‘Tutti Frutti’: The 1950s masterpiece that encapsulates everything great about rock n roll in one song

Little Richard must have been a nightmare to work with. It’s a scene ripped directly out of your worst, most corrosive stress nightmares, isn’t it? You work at a greyhound bus station in the middle of Macon, Georgia. It’s the height of summer in the mid-1950s and you’re lucky enough to call the kitchen your base of operations. This probably wasn’t the future you envisioned for yourself, yet here you are. Here, also, is this flamboyant, incredibly noisy little dishwasher next to you.

Richard is a new hire, out of work after his singing career flopped, and every time he gets through a crate of dishes, every single boiling hot summer day, he crashes them onto the counter and hollers a strange, tumbling pattern of vowels and consonants at the top of his lungs. Every. Single. Time. Perhaps he’s too charming and too charismatic to hate, but it’s getting older by the day.

It probably gets a little better once he starts turning the little vocalisations he hollered out to get through the day into full songs. That way, at the very least, you can realise just how special this guy is as a singer and a performer. The guy is just always on, no matter what. In fact, you’d guess that the only thing stopping him from becoming a fully fledged superstar is just how much time he spends singing about getting fucked into next Thursday by other men.

Maybe you go to one of his concerts and you absolutely see what the world is missing. He’s a genuine, bonafide firebrand, hammering away at the piano and pushing that voice as far and as hard as it’d go. You’ve heard little bits and pieces of what they’re calling “rock ‘n’ roll” music on the radio and sure, it speaks to you a little. If it ever got half as thrilling, filthy and all-out cool as your mate Rich got, maybe you could see what all the fuss is about.

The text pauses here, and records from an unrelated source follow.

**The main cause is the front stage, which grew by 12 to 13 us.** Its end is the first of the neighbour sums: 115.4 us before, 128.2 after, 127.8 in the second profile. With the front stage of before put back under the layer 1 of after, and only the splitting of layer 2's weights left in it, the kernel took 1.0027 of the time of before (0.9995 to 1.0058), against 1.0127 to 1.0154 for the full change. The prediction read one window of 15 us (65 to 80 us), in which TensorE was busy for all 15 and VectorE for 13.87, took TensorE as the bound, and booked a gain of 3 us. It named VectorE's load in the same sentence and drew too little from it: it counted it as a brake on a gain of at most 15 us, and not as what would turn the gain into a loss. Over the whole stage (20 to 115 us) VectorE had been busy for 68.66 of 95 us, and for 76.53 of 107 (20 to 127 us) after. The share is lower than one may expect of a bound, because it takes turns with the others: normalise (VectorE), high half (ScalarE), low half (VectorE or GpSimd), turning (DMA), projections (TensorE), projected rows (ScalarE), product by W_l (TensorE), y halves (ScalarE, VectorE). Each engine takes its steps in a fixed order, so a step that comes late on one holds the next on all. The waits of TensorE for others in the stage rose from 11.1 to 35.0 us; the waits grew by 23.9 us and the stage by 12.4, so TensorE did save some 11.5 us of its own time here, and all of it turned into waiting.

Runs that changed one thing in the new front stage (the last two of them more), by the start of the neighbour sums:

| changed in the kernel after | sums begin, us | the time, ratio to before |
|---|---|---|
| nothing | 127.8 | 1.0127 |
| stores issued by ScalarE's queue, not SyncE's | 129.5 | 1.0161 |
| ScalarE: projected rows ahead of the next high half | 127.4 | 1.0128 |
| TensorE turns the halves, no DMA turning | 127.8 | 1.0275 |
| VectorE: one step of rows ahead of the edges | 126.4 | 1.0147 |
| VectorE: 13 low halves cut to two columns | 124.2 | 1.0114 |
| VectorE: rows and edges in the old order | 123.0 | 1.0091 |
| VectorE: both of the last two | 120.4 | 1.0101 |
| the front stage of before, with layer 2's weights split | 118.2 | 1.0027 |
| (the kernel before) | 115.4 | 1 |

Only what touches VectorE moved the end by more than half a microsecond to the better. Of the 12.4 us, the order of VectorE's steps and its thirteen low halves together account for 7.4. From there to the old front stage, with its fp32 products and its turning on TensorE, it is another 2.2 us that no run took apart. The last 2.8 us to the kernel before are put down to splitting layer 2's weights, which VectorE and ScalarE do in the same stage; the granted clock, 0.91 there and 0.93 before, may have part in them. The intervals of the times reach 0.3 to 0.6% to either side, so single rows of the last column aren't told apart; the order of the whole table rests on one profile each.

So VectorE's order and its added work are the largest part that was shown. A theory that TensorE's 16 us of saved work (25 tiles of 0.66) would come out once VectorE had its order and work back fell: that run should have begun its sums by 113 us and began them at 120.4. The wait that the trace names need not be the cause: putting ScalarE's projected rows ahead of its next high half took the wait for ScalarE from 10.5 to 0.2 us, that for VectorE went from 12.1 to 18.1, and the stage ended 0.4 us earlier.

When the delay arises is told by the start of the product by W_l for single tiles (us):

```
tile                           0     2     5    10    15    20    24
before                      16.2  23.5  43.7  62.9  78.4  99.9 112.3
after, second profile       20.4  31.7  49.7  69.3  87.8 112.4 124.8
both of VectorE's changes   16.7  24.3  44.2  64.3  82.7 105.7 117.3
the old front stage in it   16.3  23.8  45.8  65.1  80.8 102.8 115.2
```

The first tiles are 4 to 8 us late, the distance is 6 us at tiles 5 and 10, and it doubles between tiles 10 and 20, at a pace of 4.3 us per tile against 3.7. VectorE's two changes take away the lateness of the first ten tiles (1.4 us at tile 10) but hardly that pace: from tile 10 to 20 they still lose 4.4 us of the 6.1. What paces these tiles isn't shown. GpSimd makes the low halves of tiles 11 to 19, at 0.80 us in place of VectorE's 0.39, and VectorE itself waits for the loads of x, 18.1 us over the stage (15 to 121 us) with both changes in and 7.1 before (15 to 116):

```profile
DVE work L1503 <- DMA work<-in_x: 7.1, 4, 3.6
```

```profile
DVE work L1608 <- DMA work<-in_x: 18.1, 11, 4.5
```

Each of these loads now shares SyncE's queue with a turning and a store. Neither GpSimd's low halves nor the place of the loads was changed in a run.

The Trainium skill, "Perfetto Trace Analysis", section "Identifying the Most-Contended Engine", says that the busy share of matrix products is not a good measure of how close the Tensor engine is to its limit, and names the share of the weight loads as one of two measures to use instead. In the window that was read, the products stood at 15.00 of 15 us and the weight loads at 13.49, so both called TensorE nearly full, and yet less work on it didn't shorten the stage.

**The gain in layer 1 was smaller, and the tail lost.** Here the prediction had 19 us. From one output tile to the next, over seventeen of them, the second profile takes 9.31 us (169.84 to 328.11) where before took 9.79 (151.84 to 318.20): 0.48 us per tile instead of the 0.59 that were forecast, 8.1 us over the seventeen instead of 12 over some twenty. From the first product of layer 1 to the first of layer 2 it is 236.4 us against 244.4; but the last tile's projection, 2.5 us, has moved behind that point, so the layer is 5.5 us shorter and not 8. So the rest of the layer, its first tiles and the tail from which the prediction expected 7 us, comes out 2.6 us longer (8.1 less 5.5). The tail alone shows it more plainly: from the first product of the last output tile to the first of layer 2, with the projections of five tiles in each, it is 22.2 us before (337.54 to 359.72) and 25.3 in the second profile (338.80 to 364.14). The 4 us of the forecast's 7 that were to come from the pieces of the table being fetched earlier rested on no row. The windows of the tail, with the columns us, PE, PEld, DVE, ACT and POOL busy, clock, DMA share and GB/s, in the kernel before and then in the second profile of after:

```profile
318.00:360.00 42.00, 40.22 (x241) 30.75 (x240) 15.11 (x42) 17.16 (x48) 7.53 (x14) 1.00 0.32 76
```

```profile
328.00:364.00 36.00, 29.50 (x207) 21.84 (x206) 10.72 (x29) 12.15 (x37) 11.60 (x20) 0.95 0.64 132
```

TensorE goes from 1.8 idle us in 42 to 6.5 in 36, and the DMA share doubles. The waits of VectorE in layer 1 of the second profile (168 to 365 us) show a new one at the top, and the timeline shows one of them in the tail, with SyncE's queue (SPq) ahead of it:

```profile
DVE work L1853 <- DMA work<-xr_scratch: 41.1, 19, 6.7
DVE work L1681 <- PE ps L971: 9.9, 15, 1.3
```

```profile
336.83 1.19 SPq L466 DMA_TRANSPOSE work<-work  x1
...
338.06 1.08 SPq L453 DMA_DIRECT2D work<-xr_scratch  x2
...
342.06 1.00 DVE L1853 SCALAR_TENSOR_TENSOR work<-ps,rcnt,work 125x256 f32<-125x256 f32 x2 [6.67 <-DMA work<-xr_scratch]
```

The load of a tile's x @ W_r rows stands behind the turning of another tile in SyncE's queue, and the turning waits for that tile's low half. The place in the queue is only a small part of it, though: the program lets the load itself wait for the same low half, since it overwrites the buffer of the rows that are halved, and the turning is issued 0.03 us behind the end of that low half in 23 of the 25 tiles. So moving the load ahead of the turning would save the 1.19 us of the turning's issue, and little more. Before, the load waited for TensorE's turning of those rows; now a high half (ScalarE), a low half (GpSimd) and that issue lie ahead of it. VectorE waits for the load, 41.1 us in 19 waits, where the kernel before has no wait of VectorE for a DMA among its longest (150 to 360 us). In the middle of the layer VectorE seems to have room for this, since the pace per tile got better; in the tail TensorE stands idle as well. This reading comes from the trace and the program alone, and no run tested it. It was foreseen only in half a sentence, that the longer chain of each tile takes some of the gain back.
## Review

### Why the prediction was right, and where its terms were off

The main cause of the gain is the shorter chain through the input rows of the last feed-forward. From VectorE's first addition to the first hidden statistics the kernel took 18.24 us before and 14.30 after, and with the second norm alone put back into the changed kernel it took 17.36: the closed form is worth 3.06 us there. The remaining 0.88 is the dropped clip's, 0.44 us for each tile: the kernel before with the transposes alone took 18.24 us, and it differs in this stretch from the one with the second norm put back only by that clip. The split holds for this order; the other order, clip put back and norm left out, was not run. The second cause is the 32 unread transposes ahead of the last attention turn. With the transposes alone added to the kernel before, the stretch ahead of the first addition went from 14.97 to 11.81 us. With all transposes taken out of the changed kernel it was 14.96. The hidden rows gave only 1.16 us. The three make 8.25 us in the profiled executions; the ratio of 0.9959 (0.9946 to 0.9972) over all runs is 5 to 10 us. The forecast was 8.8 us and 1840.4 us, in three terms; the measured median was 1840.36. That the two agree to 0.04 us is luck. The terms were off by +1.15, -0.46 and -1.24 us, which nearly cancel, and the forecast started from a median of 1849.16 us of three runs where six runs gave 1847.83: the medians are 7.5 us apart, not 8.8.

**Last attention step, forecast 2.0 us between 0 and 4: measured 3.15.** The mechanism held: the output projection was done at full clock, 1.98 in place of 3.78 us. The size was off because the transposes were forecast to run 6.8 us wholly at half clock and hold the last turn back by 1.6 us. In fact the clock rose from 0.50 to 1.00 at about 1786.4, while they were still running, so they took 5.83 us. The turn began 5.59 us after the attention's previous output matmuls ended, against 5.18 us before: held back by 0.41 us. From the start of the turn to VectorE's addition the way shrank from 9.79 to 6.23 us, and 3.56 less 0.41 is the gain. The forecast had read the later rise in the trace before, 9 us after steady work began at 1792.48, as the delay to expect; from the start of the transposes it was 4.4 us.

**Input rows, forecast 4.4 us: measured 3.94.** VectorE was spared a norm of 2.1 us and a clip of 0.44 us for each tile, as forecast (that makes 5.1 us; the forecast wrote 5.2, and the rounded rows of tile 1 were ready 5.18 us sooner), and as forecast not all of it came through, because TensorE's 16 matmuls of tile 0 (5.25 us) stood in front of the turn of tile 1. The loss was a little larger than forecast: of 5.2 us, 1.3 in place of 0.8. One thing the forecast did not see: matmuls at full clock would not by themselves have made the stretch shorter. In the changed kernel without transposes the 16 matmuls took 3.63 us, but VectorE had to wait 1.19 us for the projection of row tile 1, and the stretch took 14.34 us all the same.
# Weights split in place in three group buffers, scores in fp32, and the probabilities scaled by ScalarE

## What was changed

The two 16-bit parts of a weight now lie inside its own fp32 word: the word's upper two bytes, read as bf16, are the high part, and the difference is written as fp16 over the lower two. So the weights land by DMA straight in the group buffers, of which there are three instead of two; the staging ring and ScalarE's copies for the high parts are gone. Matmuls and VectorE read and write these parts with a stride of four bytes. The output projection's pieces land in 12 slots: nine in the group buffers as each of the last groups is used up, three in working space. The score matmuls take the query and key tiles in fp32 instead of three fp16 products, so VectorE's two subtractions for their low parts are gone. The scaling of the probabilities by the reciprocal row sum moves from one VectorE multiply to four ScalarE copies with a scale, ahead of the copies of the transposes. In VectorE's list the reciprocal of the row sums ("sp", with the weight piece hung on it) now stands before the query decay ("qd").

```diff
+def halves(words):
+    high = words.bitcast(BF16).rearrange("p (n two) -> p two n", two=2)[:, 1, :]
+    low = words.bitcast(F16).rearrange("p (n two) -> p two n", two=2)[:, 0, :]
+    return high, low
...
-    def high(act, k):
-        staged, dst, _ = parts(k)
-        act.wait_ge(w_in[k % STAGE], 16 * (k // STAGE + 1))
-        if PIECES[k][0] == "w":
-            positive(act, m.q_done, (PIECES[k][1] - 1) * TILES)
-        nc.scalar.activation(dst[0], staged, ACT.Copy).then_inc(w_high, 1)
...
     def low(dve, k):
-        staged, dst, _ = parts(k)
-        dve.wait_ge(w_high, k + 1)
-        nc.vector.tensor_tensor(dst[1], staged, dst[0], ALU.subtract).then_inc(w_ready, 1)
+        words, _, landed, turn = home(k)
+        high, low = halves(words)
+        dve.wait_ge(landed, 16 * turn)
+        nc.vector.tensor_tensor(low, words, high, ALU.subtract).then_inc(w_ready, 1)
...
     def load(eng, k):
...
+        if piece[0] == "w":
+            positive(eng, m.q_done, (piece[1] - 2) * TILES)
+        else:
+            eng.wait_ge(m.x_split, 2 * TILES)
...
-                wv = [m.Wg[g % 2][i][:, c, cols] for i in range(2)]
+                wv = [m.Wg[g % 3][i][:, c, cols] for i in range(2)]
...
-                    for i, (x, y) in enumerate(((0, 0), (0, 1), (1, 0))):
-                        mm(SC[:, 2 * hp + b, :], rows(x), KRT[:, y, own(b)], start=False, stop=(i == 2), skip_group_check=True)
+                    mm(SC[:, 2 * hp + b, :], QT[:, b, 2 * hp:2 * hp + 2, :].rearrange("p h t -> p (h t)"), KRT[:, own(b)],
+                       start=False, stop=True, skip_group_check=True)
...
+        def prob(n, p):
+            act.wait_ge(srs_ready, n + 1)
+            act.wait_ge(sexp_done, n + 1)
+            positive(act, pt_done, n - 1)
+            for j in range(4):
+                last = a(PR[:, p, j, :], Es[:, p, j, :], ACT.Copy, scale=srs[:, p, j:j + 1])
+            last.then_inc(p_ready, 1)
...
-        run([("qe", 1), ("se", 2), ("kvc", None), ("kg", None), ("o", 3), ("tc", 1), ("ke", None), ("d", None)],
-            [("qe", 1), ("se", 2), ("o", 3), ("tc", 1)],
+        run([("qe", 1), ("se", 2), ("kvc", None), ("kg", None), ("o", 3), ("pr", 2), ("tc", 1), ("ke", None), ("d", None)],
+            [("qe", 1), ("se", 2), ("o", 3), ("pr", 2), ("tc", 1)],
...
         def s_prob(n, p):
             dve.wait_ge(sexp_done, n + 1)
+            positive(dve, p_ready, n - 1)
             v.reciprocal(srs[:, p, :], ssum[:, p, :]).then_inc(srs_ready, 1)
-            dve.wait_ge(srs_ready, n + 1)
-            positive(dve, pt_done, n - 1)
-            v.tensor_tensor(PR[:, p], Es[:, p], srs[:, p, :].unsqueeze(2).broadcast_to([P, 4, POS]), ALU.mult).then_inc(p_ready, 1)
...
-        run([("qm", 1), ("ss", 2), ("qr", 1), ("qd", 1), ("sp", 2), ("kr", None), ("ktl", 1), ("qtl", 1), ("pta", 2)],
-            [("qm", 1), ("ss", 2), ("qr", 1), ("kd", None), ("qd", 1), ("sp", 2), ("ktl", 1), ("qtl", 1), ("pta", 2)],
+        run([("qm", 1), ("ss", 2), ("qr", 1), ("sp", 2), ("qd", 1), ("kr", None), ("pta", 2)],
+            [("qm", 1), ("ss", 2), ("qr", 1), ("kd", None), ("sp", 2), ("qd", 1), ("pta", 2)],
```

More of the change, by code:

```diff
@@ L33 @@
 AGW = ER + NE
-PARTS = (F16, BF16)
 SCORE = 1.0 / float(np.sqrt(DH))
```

Eventually, his shifts at the station start getting fewer and further between. When he does turn up he’s talking about how all these songs he’s writing and all these shows he’s playing are getting him noticed. He may not be washed up after all, and there may be a well-deserved second chance to be the singer he deserves to be coming his way. Which makes sense, you haven’t been able to get that damned war-cry out of your head for weeks.

Remembering Little Richard: His five best tracks
Credit: YouTube

Not just because the song he wrote around it is catchier than Spanish flu. You heard it at one of his concerts and it was the undeniable highlight. Takes all the standard sounds you’ve heard in the charts, hypercharging them to about three times the standard speed and making it just as raunchy, hilarious and unforgettable as he is.

His signature call-out has now become the start of the song, an unforgettable roll call before he starts hollering “tutti-frutti / good booty”. Absolutely spectacular. It’ll never make the charts. Then, the strangest thing happens. Rich stops turning up at work. The place suddenly feels a lot quieter and you hope for the best.

To make up for the quiet, you put a radio in the kitchen. You realize that everything on the radio starts sounding a lot like what Rich was doing but… less. Less fun. Less memorable. You realize you may have to settle for this Elvis Presley chump that everyone can’t stop wetting themselves over.

Then you hear it. Unlike the first 40 times you heard it, it brings the biggest, broadest grin you’ve had all week to your face. Because it’s a sign that he did it. The mad bastard actually did it. He took this wild, boundary-pushing act of sheer, bacchanal abandon into the mainstream where it absolutely deserves to be.

By the looks of things, that’s where he’s going to stay. That’s where it’s going to stay. That unmistakable holler is going to echo through history. Everyone, from bus station workers in Macon to the music makers 70 years from now are going to know it like the back of their hand. “A-wop-bop-a-loo-bop-a-wop-bam-boom!”